If we look closely, we can see that while complex and interacting with one another, all of these factors are the result of inadequate financing. Chemicals, drugs, clinics and vehicles, training, good administration, research, development, and health expertise on water projects can all be had with sufficient funding. Only mosquito and parasite resistance appears to be a "purely technical" problem. But even in this case the problem is the outgrowth of prolonged control or inadequate (because underfunded) eradication efforts. And, it can be overcome by the expansion of research and other aspects of the program. The point is that the upsurge emerges as traceable not just to inadequate programs but to programs which are inadequate largely because they are underfunded. These WHO studies naturally pointed out the key role of such underfinancing and called for renewed efforts. The results of studies in particular countries were similar with respect to both causes and cure (9).

What were the results of those studies and recommendations? They varied, of course, from country to country, but overall we can say that while there was some increased expenditure and some expansion of control, the bulk of the recommendations of the various studies remained unimplemented and what was done was inadequate to bring the incidence of malaria back down to earlier levels and in some cases failed even to check the increase. In India, for example, this last was very much the case. At first, government expenditures rose from $13 million in 1968 to $22 million in 1971. This slowed the rate of increase. But new cutbacks reduced funding to $14 million in 1973 despite the renewed acceleration of the spread (9). In 1974-1975 the planned allocation was to be increased, but only to some $23-29 million despite appeals by officials like Dr. Coluthur Gopalan (10), head of the Indian Council of Medical Research, and despite conservative recommendations by a special committee of a needed minimum expenditure of $81 million (11). In Nepal, Bangladesh, Burma, and Indonesia, among other countries, we find similar histories of inadequate response.

It should be noted at this point that the resources available from such international agencies as the United States Agency for International Development, the United Nations Children's Fund, and the Pan American Health Organization have been drying up along with those of national governments over the last few years. Only WHO continues to provide substantial advisory services on an international scale. 1 All of this in the face of almost continually rising global incidence of the disease and against protests by the public health officials responsible for the programs.

The overall pattern seems clear enough. Not only has the widespread resurgence of malaria not been met with sufficient expenditures to bring it under control, but there seems to have been a general reduction in the resources being made available relative to the need on both national and international levels. Already by 1969-1970 it was obvious that increasing numbers of Third World governments were backing out of their commitments to malaria eradication and reducing their stated aims to some vague level of control. In 1972 this movement gave birth to a WHO conference and report (12) with the politically as well as linguistically awkward title of "WHO Interregional Conference on Malaria Control in Countries where Time-Limited Malaria Eradication is Impracticable at Present." This is the polite and obfuscating way of saying that in the current conjuncture the resources necessary for the people of those countries to be freed of malaria will not be forthcoming either locally or internationally in the foreseeable future.

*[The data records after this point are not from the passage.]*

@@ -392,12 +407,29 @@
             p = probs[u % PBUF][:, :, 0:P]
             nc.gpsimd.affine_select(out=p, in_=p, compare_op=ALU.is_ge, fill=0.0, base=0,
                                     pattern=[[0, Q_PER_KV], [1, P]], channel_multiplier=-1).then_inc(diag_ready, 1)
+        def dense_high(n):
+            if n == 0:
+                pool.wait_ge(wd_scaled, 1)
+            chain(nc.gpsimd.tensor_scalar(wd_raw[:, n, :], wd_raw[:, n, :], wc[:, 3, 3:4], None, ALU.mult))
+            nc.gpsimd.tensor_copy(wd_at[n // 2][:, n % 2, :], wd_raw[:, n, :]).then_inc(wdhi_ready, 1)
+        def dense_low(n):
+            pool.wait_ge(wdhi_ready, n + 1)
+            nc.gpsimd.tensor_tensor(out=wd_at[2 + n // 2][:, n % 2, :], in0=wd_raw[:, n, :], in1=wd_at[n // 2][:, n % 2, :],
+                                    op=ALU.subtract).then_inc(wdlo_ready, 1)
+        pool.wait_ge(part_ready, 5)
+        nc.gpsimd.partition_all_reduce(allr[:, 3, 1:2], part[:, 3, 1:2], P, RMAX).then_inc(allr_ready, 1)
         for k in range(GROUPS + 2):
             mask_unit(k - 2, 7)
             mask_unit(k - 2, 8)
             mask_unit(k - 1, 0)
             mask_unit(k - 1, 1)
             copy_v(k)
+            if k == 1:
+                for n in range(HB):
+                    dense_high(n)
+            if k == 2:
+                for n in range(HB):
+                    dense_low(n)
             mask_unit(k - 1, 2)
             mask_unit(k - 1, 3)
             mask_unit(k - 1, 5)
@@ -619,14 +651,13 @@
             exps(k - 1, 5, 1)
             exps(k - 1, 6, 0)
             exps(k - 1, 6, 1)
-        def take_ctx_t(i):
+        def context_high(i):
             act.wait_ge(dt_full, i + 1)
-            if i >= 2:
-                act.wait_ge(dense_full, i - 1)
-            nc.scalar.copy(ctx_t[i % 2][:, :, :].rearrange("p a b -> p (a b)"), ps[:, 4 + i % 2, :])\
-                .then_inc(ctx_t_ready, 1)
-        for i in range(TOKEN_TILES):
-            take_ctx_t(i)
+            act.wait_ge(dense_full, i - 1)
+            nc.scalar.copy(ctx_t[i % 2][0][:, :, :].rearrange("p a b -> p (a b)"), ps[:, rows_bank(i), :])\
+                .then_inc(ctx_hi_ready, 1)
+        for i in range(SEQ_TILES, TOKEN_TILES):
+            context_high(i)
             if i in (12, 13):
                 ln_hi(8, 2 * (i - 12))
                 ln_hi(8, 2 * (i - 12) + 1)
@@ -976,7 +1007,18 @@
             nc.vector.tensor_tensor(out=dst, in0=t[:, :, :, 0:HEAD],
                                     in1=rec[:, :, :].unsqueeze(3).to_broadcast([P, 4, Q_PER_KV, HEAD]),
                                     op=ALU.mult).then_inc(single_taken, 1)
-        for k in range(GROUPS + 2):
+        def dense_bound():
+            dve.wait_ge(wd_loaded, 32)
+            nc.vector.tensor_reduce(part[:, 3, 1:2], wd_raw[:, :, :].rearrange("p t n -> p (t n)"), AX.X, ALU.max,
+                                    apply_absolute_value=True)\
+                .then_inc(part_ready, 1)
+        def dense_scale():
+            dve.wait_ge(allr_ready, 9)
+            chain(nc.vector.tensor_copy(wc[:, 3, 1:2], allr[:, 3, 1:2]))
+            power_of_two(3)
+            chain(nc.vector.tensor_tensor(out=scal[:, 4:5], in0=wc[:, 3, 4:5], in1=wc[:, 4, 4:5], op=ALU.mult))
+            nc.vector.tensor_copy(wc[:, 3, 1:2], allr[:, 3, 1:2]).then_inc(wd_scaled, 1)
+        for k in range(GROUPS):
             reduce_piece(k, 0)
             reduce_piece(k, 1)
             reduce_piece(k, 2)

In these circumstances surely there must be clear reasons for these developments. Surely the agencies concerned with malaria can offer reasons why, after more than a decade of generally successful eradication efforts, the programs are now being abandoned or underfunded. One of the frequent explanations one hears advanced by some is that the low funding has been the result of the overoptimistic lessening of attention in the face of the program successes and of the demands of other programs --especially population control programs. This argument may have a certain appeal as an explanation for the initial upturn. It is always attractive to be able to blame bureaucratic ineptitude or naivete. However, we must observe first that the dangers of not maintaining the programs were well known to all responsible parties --naivete is unbelievable-- and second, bureaucratic ineptitude could explain only the initial period when relaxed programs might have facilitated a resurgence. But once the resurgence had begun, and publicity had grown, and reports had been written, the question remains why subsequent resources have been so inadequate.

A second reason advanced by the governments involved is overall budget limitations. They claim that the programs are too expensive and are becoming more so under the impact of the global inflation of the 1970s. Besides the fact that one would expect that even if the programs were expensive, the governments concerned would shift resources out of other less pressing projects to deal with this huge problem of human suffering, we can also ask if in fact malaria eradication is really so expensive. An examination of WHO and other reports (9) suggests that it is not. Even where cost per capita of protected population has been rising, the absolute level generally remains very low: ranging from less than ten cents to about fifty cents. Even if expenditures in these countries were doubled or in some cases tripled, the per capita costs would still be less than one dollar. 2 No, the cost of the programs, like administrative mismanagement, is at best an inadequate and unconvincing explanation.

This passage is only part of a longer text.